Calculate the concentration (M) of sodium ions in a solution made by diluting 40.0ml of a 0.474m solution of sodium sulfide to a total volume of 300ml

To calculate the concentration (M) of sodium ions in the solution, you need to consider the dilution factor and the initial concentration of sodium in the solution. Follow these steps:

Step 1: Calculate the initial number of moles of sodium ions in the original solution.
The initial volume (V1) is 40.0 mL and the initial concentration (C1) is 0.474 M. Thus, the initial number of moles (n1) can be calculated using the formula:

n1 = C1 * V1

n1 = 0.474 M * 40.0 mL
Note that the units of volume must be consistent with the units of concentration, so we use mL for both.

Step 2: Calculate the final volume of the diluted solution.
The final volume of the solution (V2) is given as 300 mL.

Step 3: Use the dilution formula to calculate the final concentration of sodium ions.
The dilution formula is given as:

C1 * V1 = C2 * V2

Substituting the known values:

0.474 M * 40.0 mL = C2 * 300 mL

Rearranging the equation to solve for C2:

C2 = (0.474 M * 40.0 mL) / 300 mL

C2 ≈ 0.0632 M

Therefore, the concentration (M) of sodium ions in the diluted solution is approximately 0.0632 M.

To calculate the concentration of sodium ions in the diluted solution, we need to use the concept of dilution. Dilution is a process of reducing the concentration of a solute in a solution by adding more solvent to it.

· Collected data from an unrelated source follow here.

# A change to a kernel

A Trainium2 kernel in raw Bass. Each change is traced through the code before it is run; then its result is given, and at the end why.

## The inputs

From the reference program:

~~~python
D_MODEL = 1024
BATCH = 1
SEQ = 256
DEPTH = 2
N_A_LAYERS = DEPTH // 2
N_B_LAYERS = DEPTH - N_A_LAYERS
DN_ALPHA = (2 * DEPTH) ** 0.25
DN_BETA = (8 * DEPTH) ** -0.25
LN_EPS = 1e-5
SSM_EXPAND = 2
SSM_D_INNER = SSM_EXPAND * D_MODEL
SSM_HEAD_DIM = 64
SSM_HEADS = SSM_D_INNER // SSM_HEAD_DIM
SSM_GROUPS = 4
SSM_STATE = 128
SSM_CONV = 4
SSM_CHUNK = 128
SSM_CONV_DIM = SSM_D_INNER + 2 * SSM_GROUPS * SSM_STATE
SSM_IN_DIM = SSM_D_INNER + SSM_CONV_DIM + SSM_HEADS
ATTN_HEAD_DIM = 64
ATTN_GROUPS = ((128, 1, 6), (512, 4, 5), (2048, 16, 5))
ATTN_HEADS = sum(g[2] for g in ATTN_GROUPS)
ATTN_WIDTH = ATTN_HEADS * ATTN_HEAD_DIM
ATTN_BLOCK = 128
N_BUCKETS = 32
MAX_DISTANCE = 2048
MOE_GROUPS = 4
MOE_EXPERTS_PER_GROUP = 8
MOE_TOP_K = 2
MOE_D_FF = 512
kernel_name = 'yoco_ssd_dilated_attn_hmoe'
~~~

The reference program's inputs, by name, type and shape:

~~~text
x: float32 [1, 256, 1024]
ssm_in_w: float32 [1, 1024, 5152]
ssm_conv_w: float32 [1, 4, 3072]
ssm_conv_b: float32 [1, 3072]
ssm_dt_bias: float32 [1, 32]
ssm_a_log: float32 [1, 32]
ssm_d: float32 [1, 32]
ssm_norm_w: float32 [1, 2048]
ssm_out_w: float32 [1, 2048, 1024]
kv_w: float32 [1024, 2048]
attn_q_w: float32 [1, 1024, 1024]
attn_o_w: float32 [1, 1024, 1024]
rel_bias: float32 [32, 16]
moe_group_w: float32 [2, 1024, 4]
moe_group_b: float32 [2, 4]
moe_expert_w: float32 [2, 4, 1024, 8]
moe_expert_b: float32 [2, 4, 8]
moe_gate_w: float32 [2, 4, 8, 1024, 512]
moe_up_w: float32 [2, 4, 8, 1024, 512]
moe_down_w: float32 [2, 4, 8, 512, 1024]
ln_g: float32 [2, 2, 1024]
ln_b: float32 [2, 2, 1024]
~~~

Here's how you can calculate the concentration (M) of sodium ions in the diluted solution:

Step 1: Determine the moles of sodium ions in the initial solution.
We can use the formula: moles = concentration (M) x volume (L).

Given:
- Volume of initial solution (V1) = 40.0 mL = 0.040 L
- Concentration of initial solution (C1) = 0.474 M

Moles of sodium ions (n1) = C1 x V1

Step 2: Calculate the final volume of the diluted solution.
The final volume of the diluted solution (V2) is given as 300 mL = 0.300 L.

Step 3: Apply the dilution formula to find the concentration of the diluted solution.
The formula for dilution is: C1V1 = C2V2, where C2 is the concentration of the diluted solution.

Rearranging the formula, we get:
C2 = (C1V1) / V2

Substituting the values:
C2 = (n1 / V1) / V2

Step 4: Calculate the concentration of sodium ions in the diluted solution.
Substitute the values of n1, V1, and V2 into the formula to calculate C2.

C2 = (n1 / V1) / V2

C2 = (0.474 M * 0.040 L) / 0.300 L

C2 = 0.0632 M

So, the concentration of sodium ions in the diluted solution is 0.0632 M.

Is this 0.474m or 0.474M? I assume you know there is a difference between the two.

M make it easier to do.

Start M Na2S = 0.474
New M Na2S after dilution = 0.474 x (40 mL/300 mL) = ?M Na2S
Since there are 2 Na ions for each molecule of Na2S, then (Na^+) will be just twice that of Na2S.